O Ministro da Saúde veio a público dizer que a despesa pública do Estado com medicamentos cresce a um ritmo de 10% ao ano. As farmacêuticas impõem a lógica do «quero, posso e mando».

Créditos / Pixabay

Poucos ou quase nenhum Estado tem a capacidade de se ver livre das indústrias farmacêuticas. Os avanços tecnológicos e investigativos no que a este sector diz respeito são na sua esmagadora parte detidos pelas grandes empresas, levando à propriedade de patentes exclusivas e à consequente dependência dos Estados que assumam a Saúde como uma das suas funções sociais. 

O que foi referido pelo Ministro da Saúde não é mentira. De facto, os Estados gastam mesmo muito dinheiro na compra de medicamentos e efectivamente a despesa cresce a um ritmo de 10% ao ano. Manuel Pizarro chama-lhe «um capitalismo estranho», mas, no entanto, é o capitalismo a funcionar na sua forma mais pura. 

Na lógica das «contas certas» o ministro afirma que «temos que conter a despesa pública», o que é até algo curioso num Governo que se prepara para dar borlas fiscais aos grandes grupos económicos. Nesse sentido, o ministro que tem a pasta da saúde quer partir para a negociação com as farmacêuticas sem dizer necessariamente como negociará.

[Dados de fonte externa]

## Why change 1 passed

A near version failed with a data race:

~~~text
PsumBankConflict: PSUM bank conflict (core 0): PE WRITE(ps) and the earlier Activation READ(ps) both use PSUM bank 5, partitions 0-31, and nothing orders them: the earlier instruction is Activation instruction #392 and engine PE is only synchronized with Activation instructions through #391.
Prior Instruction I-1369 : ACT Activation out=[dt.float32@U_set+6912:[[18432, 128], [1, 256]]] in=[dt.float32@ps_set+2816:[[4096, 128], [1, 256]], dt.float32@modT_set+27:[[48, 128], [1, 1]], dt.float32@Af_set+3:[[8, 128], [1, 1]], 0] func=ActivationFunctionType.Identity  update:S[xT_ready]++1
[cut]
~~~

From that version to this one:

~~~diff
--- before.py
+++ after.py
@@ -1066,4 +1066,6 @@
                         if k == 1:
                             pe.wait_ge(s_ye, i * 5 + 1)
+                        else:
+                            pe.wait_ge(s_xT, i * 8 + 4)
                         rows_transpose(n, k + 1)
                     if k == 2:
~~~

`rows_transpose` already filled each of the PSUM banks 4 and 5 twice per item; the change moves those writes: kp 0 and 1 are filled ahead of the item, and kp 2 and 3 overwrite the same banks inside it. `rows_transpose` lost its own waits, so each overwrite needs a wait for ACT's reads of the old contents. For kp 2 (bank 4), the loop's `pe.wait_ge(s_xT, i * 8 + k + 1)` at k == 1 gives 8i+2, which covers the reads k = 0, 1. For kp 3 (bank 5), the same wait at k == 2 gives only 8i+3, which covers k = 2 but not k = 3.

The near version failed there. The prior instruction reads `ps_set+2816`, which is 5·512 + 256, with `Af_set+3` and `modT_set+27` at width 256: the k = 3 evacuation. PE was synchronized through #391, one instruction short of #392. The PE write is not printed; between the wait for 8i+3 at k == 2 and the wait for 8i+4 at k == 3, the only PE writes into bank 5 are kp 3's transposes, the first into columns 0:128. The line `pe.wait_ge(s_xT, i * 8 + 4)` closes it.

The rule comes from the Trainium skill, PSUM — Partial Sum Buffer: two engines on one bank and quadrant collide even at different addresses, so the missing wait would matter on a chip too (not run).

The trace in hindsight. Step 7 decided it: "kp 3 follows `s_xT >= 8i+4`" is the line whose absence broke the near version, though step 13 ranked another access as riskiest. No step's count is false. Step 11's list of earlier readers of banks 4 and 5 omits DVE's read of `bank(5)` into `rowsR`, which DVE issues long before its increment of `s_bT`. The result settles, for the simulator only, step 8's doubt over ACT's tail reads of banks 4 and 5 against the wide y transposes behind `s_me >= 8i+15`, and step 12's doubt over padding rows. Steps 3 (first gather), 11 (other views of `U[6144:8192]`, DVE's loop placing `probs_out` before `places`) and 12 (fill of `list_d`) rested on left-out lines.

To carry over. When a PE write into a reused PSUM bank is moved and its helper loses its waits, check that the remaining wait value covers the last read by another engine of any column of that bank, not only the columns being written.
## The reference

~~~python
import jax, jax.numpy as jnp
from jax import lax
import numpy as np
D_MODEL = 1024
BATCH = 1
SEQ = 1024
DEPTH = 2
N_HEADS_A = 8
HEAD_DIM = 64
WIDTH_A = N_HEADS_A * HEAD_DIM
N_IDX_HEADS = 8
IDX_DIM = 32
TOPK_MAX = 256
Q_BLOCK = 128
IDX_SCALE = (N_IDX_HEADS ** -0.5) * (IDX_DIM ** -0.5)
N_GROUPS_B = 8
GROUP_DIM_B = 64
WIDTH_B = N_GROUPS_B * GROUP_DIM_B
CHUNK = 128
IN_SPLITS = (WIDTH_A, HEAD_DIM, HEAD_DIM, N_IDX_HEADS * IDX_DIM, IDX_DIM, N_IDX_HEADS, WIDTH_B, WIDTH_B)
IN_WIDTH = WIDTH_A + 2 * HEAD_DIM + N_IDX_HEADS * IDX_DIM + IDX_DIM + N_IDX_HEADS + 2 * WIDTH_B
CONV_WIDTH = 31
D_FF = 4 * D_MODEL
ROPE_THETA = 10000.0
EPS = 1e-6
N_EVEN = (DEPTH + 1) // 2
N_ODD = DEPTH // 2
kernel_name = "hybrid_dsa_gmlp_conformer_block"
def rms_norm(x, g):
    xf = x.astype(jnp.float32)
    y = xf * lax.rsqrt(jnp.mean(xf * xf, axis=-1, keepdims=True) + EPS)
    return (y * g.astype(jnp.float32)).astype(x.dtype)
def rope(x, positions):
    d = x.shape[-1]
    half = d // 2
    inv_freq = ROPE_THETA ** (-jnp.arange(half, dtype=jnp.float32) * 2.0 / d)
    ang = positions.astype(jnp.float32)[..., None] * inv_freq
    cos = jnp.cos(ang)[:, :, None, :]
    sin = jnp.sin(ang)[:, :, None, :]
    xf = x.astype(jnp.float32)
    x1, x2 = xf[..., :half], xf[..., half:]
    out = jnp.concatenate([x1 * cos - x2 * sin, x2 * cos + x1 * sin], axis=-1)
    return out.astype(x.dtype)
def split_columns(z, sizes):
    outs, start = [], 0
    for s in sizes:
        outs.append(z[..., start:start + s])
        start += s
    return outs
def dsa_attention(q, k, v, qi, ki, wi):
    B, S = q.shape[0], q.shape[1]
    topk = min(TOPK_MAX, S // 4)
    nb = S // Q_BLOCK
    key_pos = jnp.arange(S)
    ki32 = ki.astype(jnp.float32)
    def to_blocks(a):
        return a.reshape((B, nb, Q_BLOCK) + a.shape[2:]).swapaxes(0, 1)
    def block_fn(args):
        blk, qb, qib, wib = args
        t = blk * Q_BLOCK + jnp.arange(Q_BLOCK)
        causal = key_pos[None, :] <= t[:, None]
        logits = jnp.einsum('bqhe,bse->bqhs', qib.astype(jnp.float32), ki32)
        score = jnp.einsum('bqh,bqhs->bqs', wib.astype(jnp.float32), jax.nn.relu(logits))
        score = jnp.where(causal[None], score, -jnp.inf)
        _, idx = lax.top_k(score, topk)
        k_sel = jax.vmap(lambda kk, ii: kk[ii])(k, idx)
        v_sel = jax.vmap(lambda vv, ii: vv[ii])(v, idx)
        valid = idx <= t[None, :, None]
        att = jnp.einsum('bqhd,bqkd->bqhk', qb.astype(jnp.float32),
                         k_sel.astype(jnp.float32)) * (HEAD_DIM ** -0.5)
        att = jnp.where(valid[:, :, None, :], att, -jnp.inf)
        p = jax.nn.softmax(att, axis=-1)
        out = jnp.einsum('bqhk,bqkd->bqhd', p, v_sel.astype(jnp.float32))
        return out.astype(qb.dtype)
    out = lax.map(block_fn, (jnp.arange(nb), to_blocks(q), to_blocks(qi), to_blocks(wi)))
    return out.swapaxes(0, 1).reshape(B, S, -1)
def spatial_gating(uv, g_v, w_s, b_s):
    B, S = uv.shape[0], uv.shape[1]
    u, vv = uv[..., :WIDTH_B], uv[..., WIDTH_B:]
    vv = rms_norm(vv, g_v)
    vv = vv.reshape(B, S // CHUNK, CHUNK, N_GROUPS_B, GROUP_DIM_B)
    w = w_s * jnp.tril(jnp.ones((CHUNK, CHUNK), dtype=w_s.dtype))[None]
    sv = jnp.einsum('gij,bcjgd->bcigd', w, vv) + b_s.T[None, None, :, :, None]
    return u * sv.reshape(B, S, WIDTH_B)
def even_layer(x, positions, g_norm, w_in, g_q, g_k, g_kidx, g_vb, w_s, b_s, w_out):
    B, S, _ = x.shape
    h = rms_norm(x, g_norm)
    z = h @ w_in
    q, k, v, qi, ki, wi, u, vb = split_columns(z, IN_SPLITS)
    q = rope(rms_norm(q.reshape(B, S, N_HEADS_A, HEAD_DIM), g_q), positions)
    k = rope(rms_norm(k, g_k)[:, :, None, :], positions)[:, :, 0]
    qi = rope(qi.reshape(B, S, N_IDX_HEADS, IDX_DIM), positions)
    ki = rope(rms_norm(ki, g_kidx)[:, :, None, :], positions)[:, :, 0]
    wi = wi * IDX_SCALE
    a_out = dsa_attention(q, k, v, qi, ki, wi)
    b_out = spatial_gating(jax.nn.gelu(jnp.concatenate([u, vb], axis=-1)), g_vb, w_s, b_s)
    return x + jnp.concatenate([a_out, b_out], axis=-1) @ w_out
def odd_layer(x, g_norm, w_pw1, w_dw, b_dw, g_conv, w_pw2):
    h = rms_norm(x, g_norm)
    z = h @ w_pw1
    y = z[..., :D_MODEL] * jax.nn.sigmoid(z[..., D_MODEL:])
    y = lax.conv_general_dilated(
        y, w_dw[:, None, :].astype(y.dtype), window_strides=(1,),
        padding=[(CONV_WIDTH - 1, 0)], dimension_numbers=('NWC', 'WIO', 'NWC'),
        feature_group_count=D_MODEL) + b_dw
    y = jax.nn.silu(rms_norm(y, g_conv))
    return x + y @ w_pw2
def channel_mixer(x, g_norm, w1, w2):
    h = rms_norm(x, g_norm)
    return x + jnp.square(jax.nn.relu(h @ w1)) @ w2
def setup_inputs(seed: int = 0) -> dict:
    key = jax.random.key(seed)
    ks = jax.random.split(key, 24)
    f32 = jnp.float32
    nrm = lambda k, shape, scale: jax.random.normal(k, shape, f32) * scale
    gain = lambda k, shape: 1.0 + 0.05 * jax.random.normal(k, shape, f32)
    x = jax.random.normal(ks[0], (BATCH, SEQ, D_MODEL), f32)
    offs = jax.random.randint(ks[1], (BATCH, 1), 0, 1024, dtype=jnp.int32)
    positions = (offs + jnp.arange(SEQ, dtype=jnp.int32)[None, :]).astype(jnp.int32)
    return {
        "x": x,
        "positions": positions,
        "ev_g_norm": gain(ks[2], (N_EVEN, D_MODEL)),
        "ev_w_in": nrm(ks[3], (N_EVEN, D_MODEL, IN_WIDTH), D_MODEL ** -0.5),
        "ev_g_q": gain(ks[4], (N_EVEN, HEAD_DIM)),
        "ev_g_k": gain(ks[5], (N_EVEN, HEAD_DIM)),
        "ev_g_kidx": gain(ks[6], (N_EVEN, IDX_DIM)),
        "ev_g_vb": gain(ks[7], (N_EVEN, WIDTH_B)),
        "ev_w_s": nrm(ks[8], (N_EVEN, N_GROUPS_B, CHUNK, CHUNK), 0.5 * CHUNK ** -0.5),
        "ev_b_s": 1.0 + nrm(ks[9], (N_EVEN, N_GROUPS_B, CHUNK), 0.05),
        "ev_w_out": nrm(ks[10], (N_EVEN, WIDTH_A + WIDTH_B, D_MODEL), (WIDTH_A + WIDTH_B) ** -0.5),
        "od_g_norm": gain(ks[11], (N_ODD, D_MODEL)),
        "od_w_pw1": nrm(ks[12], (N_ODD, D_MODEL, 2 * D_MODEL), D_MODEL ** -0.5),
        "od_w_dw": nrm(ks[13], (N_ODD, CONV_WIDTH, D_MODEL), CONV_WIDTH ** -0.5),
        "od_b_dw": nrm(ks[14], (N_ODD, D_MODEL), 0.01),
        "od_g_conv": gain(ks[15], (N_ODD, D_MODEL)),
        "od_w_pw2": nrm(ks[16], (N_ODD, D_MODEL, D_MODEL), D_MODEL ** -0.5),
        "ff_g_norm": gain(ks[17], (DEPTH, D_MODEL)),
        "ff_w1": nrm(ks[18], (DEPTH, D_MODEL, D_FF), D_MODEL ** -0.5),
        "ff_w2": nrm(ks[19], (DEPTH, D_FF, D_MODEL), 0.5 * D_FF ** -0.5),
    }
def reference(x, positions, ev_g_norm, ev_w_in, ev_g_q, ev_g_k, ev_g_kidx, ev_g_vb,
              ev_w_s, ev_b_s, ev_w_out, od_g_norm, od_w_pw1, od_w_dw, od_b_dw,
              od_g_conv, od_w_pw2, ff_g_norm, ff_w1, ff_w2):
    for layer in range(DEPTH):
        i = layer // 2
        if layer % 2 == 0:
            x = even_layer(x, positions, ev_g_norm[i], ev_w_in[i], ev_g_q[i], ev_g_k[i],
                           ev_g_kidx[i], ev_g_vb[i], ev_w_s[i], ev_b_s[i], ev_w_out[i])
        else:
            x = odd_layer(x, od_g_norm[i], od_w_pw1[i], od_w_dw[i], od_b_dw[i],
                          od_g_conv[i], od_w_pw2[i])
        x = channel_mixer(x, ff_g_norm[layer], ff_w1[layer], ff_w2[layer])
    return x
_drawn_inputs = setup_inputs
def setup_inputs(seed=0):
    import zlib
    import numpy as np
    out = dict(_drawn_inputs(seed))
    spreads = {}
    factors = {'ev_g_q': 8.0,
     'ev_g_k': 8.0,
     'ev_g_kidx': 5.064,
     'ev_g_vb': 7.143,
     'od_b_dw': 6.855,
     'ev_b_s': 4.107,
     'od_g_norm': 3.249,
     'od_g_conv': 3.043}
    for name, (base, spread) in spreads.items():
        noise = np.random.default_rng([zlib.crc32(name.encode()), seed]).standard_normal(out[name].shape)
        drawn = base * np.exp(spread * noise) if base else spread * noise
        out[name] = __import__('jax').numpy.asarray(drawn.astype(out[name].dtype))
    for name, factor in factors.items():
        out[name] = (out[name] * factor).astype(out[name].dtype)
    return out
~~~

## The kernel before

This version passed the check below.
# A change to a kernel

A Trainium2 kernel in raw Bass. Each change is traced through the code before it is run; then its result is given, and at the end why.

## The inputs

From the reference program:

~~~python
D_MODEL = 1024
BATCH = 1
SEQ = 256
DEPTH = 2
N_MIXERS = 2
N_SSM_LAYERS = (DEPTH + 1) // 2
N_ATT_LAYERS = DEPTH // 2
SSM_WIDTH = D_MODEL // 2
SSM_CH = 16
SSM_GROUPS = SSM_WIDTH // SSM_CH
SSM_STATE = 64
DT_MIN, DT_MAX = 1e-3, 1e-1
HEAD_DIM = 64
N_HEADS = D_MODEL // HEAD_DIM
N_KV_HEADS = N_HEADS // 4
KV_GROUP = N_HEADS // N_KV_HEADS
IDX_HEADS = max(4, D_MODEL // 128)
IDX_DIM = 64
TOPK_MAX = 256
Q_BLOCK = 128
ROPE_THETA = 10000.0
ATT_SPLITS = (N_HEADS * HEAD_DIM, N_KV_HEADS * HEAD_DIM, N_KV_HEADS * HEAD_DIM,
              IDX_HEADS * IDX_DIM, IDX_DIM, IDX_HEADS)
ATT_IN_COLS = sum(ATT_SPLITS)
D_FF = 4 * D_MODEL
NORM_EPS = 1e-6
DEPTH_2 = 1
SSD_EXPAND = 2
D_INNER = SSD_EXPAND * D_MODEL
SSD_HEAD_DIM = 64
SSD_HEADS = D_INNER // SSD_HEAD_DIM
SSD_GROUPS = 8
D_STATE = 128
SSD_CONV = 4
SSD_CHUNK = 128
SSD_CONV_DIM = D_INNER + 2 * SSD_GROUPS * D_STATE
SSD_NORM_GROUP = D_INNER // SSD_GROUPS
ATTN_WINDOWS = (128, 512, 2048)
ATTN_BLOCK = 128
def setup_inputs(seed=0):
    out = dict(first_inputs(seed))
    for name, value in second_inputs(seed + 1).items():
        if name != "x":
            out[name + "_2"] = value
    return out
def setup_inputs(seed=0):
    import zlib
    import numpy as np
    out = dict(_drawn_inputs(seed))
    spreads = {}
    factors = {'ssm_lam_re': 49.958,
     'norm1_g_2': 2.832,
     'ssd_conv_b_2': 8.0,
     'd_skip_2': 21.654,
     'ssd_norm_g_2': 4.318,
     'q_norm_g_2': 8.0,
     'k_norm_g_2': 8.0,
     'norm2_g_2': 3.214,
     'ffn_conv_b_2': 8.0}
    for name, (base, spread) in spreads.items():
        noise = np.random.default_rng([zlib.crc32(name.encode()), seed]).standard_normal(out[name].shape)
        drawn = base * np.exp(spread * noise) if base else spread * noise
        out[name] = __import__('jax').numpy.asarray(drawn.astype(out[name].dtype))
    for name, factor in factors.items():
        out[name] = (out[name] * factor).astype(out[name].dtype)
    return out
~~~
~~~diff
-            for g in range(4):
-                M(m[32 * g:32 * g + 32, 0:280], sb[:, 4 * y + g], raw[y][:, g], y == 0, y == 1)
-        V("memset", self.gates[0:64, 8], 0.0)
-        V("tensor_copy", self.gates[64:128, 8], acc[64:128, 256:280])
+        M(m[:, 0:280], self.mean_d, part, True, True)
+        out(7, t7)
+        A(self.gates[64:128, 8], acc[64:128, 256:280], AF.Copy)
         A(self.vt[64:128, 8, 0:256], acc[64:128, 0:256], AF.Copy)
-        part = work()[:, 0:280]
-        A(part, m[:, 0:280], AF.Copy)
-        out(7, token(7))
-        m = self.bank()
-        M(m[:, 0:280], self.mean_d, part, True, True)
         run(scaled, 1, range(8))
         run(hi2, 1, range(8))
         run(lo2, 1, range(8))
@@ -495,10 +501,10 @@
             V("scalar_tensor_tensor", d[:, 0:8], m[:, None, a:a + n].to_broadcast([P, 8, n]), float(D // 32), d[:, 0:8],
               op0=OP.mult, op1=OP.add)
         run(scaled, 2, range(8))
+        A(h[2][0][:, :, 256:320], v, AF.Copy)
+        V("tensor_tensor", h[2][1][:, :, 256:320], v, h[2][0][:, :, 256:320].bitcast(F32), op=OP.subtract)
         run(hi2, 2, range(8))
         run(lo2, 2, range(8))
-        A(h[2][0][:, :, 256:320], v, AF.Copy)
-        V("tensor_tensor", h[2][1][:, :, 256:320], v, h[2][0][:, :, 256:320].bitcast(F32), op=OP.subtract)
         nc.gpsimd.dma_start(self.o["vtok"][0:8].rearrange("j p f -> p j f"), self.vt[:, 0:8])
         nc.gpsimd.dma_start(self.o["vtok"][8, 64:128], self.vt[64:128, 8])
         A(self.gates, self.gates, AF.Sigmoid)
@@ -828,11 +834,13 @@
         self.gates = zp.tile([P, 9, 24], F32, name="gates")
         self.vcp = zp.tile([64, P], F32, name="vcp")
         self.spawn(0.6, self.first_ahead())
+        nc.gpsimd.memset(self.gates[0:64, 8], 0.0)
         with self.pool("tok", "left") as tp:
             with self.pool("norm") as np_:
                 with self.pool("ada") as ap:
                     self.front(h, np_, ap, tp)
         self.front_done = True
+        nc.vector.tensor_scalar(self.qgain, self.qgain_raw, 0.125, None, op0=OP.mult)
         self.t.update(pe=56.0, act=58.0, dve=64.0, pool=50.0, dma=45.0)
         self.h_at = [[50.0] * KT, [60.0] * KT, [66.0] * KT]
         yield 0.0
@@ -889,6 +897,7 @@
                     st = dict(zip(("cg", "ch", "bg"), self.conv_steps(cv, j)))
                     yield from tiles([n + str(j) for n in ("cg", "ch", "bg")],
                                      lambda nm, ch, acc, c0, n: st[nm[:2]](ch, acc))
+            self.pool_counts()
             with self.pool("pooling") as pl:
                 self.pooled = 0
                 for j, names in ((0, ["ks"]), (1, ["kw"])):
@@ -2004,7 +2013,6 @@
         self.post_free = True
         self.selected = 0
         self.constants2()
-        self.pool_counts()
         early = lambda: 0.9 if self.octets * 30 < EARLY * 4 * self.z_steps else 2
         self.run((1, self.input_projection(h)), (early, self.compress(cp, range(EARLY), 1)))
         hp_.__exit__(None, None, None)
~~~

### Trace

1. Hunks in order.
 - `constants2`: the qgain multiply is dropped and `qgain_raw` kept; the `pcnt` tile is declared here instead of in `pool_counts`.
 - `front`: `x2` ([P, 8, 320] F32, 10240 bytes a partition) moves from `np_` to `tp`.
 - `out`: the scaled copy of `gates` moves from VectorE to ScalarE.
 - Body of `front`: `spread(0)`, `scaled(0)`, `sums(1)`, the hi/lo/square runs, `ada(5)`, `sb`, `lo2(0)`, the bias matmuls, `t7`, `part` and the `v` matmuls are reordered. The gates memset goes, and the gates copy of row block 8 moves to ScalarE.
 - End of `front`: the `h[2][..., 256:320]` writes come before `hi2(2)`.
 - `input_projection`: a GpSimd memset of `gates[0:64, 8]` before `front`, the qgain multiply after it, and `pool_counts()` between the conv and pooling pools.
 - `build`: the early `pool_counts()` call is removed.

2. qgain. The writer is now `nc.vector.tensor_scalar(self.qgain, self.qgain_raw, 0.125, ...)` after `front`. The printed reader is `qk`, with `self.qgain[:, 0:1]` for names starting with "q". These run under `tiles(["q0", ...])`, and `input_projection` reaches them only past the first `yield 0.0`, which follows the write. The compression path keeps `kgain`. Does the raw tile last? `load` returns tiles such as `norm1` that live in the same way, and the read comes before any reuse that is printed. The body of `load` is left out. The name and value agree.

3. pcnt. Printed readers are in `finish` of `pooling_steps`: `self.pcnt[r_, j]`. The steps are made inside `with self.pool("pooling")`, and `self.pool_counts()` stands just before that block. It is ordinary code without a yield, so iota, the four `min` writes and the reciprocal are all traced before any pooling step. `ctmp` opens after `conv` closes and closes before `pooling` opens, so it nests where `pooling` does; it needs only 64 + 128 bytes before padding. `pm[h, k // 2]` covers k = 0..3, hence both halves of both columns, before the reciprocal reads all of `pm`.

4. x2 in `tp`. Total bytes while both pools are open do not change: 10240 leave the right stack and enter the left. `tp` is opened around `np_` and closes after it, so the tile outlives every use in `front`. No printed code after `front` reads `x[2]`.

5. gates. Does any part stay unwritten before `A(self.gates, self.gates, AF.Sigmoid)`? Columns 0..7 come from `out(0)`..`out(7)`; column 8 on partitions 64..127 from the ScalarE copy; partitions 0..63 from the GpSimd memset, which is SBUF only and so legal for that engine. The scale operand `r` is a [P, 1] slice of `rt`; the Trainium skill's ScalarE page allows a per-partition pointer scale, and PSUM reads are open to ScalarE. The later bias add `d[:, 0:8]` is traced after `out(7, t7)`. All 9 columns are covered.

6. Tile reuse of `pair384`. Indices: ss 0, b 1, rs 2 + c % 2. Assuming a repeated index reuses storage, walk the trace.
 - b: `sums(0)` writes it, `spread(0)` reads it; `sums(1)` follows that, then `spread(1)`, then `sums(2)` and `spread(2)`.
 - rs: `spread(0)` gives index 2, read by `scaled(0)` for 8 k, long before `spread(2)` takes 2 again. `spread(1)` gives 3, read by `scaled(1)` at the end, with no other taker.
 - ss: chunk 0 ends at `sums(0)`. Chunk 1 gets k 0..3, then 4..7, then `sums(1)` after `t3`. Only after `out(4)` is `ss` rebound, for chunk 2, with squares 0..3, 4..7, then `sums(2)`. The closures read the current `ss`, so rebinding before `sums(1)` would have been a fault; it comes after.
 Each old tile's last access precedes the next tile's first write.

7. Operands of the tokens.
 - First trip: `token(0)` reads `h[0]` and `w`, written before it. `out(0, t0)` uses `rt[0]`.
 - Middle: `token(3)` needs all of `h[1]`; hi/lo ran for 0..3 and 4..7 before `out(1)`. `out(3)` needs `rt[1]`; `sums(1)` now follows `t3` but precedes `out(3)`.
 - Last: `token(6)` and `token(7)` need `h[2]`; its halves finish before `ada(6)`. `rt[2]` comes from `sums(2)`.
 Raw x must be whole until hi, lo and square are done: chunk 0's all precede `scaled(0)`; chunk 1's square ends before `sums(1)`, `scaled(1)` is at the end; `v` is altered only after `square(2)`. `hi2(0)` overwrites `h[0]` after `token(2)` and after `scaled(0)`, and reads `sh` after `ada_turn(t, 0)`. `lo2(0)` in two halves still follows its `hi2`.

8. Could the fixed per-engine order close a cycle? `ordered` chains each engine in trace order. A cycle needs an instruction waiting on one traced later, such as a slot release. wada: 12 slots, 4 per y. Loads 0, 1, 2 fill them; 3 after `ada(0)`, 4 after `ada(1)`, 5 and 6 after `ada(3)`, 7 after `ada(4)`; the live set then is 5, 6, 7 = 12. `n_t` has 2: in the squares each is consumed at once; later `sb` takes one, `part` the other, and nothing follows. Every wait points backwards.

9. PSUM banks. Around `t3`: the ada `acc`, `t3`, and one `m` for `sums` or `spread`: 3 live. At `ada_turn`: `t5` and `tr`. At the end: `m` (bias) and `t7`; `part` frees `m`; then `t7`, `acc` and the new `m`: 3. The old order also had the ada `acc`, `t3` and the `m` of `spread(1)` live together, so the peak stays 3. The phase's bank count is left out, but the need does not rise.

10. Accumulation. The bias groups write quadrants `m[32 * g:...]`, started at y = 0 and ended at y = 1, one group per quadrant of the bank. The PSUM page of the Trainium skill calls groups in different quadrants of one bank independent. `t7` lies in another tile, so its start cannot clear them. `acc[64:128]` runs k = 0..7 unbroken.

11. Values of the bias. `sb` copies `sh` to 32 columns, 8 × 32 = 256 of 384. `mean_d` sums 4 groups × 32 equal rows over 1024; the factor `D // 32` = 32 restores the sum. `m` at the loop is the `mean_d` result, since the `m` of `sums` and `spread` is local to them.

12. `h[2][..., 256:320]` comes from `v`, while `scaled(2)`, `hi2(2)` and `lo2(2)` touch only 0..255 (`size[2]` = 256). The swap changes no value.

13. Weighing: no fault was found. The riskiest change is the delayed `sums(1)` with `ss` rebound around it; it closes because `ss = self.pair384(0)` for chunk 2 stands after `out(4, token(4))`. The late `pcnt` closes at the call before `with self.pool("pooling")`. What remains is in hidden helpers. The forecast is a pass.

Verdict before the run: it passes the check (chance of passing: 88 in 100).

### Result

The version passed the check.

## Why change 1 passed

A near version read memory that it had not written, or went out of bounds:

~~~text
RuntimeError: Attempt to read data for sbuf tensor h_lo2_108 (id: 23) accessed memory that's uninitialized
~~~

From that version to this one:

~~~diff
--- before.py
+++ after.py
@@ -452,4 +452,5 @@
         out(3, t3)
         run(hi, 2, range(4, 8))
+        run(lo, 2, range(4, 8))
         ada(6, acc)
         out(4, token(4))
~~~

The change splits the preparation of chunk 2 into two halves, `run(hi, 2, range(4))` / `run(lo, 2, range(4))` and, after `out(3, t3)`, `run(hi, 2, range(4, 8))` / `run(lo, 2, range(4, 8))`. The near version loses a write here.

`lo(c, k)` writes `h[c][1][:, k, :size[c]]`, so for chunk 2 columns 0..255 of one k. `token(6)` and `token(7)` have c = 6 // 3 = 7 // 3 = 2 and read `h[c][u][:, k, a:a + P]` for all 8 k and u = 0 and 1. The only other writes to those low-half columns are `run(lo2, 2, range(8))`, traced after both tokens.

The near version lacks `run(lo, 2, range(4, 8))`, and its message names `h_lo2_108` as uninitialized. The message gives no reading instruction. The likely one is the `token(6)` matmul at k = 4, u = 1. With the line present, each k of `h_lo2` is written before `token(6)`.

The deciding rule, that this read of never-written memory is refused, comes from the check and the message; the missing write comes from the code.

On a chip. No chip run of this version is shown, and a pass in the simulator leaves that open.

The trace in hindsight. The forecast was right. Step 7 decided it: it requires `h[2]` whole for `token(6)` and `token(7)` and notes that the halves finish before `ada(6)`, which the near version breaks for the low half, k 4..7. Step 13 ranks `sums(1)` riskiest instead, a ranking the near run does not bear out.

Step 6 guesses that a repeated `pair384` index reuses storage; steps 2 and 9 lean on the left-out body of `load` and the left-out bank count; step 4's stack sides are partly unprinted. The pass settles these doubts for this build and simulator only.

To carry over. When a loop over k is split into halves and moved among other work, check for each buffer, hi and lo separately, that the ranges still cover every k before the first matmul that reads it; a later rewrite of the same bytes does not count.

A verdade é que pelo menos a sua exigência corresponde à lógica de como a submissão funciona, uma vez que, se por um lado pretende baixar o preço de alguns medicamentos, por outro, pretende aumentar os preços dos medicamentos com um preço excessivamente baixos. A razão para este último é muito simples. Por serem excessivamente baixos, as farmacêuticas podem parar a sua produção pois tendo um outro medicamento semelhante, mas com um preço mais, esse compensa mais. 

O problema nesta negociação está na dependência. Poucos ou quase nenhum Estado tem a capacidade de negociar olhos no olhos com as farmacêuticas, pois ao final do dia são elas que têm tudo do seu lado. A solução para contrariar isto não é simples. Pode-se por um lado aumentar a produção do Laboratório Nacional do Medicamento, e por outro, fixar instigadores de modo a aumentar a produção científica em prol dos interesses do Estado. O problema é que para um caso e para o outro é necessário níveis de investimento que consigam rivalizar com as multinacionais da área farmacêutica, algo que é bastante difícil. 

Só para se ter uma ideia, a Hovione, farmacêutica portuguesa que até ao ano passado era a única produtora mundial de um excipiente essencial para a produção de um antiviral necessário para a produção de medicamentos autorizados para o tratamento da covid-19, tem mais de 500 patentes registadas. Isto não é por acaso. A Hovione é também a maior empregadora privada de doutorados em Portugal, tendo dois mil trabalhadores, dos quais 300 são investigadores. É o próprio CEO da Hovione, Guy Villax, que diz: "As excelentes universidades portuguesas permitem-nos recrutar grandes técnicos». Ou seja, a escolha, para esses investigadores, passa por viver com uma Bolsa de Investigação Científica e consequentemente na incerteza, ou ter bons salários. 

Feitas as contas, a preocupação do Ministro da Saúde, apesar de justa não passa disso mesmo, uma vez que no Orçamento do Estado não constam medidas para combater, nem que seja timidamente, esta dependência. Passa por acender uma vela e esperar que as negociações com os Golias corram bem.